Russell v. State

540 N.E.2d 1222, 1989 Ind. LEXIS 212, 1989 WL 76947
CourtIndiana Supreme Court
DecidedJuly 13, 1989
Docket49S04-8907-CR-528
StatusPublished
Cited by14 cases

This text of 540 N.E.2d 1222 (Russell v. State) is published on Counsel Stack Legal Research, covering Indiana Supreme Court primary law. Counsel Stack provides free access to over 12 million legal documents including statutes, case law, regulations, and constitutions.

Bluebook
Russell v. State, 540 N.E.2d 1222, 1989 Ind. LEXIS 212, 1989 WL 76947 (Ind. 1989).

Opinion

DeBRULER, Justice.

This is an appeal from a judgment on a court finding of guilty of child molesting, a Class C felony. Appellant was sentenced to prison for a term of three years. The conviction was affirmed on appeal to the Fourth District of the Court of Appeals. The opinion of that court was not published. Appellant's petition to transfer to this Court is granted and the opinion of the Court of Appeals is vacated.

There are two appellate claims. In the first, the trial court's ruling that the child victim was competent to testify as a witness for the prosecution is questioned; and in the second, the sufficiency of the evidence to convict is questioned.

The general provision of the statutes in reference to the competency of witnesses is found in I.C. 34-1-14-5. The part *1223 of that provision relevant to the first claim before us provides that children under ten years of age shall not be competent witnesses "unless it appears that they understand the nature and obligation of an oath."

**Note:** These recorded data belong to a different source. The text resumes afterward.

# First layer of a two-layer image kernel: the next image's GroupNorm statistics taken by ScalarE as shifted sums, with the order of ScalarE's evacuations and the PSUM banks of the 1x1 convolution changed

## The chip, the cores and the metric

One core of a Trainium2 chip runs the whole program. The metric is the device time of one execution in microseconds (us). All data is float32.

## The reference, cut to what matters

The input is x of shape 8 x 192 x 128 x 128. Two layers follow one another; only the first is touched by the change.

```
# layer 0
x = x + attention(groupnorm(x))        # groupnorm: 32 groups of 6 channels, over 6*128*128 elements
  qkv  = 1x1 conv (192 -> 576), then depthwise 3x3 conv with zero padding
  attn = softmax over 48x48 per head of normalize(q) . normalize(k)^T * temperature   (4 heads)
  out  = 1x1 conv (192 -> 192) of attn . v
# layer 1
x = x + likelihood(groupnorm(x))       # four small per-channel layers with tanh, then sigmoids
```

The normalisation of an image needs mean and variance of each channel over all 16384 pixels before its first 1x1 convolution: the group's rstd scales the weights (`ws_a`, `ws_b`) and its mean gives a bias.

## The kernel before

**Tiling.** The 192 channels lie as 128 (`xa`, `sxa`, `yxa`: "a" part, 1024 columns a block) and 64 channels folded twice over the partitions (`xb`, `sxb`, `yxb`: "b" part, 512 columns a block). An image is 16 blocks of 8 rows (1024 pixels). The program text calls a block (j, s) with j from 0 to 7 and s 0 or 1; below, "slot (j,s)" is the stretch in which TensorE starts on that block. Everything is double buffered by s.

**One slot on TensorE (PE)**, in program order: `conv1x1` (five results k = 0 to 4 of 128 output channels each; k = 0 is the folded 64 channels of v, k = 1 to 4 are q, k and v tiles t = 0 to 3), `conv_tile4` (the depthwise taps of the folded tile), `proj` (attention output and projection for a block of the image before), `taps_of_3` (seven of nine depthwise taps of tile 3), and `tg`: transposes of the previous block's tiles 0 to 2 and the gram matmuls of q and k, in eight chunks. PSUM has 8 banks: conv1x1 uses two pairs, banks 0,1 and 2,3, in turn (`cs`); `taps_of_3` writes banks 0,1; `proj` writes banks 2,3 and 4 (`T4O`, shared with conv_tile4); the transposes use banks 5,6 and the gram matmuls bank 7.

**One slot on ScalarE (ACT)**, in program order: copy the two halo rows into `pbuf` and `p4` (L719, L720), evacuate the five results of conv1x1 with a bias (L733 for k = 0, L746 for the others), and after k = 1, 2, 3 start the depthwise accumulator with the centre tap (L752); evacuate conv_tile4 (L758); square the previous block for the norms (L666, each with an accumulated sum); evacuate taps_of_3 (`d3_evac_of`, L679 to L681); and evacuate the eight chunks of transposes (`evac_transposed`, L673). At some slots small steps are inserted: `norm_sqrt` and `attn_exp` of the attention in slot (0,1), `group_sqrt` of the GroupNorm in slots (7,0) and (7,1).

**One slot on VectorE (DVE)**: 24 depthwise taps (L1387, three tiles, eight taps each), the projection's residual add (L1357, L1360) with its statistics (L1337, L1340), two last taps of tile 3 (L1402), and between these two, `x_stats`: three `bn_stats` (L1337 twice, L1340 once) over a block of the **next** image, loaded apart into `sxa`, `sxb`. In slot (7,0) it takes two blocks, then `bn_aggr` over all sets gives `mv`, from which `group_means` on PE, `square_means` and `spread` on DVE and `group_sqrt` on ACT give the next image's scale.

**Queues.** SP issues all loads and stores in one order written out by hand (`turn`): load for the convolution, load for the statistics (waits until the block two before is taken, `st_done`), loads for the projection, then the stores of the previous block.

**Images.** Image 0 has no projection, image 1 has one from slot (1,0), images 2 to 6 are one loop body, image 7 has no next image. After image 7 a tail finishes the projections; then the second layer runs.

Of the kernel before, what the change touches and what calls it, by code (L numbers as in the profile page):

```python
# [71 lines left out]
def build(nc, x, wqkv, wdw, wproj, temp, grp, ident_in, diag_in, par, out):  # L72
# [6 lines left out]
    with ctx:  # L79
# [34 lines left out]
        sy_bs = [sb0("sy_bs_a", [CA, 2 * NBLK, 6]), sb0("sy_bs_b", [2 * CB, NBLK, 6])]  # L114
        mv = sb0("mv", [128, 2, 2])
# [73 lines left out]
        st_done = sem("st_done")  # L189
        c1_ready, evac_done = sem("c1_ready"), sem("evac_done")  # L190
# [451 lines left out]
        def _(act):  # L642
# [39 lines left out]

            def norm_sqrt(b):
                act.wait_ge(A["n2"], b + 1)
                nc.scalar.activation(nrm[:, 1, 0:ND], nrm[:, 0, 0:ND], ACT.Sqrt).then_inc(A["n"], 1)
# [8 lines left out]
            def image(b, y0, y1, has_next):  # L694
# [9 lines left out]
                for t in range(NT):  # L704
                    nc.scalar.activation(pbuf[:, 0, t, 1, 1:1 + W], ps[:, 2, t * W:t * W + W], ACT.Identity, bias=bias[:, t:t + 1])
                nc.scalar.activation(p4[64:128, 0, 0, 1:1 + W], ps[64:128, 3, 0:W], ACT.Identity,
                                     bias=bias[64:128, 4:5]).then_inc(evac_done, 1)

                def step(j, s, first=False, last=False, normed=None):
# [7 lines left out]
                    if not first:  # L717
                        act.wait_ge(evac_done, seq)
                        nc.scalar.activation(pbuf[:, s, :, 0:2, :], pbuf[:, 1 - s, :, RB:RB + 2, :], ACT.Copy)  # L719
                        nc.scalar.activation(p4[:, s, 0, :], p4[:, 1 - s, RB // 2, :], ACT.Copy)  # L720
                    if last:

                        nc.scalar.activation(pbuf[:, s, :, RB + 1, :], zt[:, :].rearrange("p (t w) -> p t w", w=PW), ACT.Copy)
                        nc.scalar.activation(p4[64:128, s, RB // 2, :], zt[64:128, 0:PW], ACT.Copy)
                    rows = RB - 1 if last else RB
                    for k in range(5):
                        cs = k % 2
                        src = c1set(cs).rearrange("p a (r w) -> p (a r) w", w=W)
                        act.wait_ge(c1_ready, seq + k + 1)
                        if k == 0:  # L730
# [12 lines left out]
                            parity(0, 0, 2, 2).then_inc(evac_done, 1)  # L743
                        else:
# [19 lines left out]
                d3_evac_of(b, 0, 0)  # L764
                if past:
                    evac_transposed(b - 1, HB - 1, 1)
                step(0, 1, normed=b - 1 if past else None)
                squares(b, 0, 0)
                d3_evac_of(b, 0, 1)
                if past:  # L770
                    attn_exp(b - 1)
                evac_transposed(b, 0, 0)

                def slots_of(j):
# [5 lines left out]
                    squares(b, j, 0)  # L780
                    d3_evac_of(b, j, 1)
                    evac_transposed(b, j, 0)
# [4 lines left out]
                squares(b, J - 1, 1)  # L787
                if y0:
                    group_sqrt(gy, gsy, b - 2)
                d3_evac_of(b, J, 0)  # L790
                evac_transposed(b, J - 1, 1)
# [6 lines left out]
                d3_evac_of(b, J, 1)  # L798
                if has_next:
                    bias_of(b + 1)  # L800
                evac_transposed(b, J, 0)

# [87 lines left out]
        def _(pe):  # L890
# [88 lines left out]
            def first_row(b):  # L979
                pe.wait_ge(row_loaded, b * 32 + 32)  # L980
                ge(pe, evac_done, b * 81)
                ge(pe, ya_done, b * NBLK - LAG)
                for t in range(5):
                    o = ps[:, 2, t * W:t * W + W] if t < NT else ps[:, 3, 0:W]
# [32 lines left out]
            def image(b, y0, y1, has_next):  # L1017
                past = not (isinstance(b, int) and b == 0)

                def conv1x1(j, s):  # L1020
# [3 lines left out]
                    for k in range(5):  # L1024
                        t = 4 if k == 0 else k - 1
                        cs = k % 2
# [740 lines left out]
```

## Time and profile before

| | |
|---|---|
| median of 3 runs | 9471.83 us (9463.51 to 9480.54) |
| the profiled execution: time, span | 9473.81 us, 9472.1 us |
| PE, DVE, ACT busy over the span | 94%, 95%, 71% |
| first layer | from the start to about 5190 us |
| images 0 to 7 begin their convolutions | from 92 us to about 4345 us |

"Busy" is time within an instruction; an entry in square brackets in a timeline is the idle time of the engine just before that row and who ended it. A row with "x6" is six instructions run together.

Construing this provision, it was decided in Martin v. State (1969), 251 Ind. 587, 244 N.E.2d 100, that a statutory presumption of incompetence is created which is overcome if the child demonstrates an understanding of "the nature and obligation of an oath" and that there is no further test. That test is whether the child understands the difference between telling a lie and telling the truth, that is to say, the nature of an oath; and whether the child knew that she was under some compulsion to tell the truth, that is to say, the obligation of an oath. Staton v. State (1981), Ind., 428 N.E.2d 1203. A voir dire examination by the trial court is required, and a resulting determination that the presumption of incompetency is overcome is itself subject to a presumption of validity on appeal and will not be reversed unless the ruling is a manifest abuse of discretion.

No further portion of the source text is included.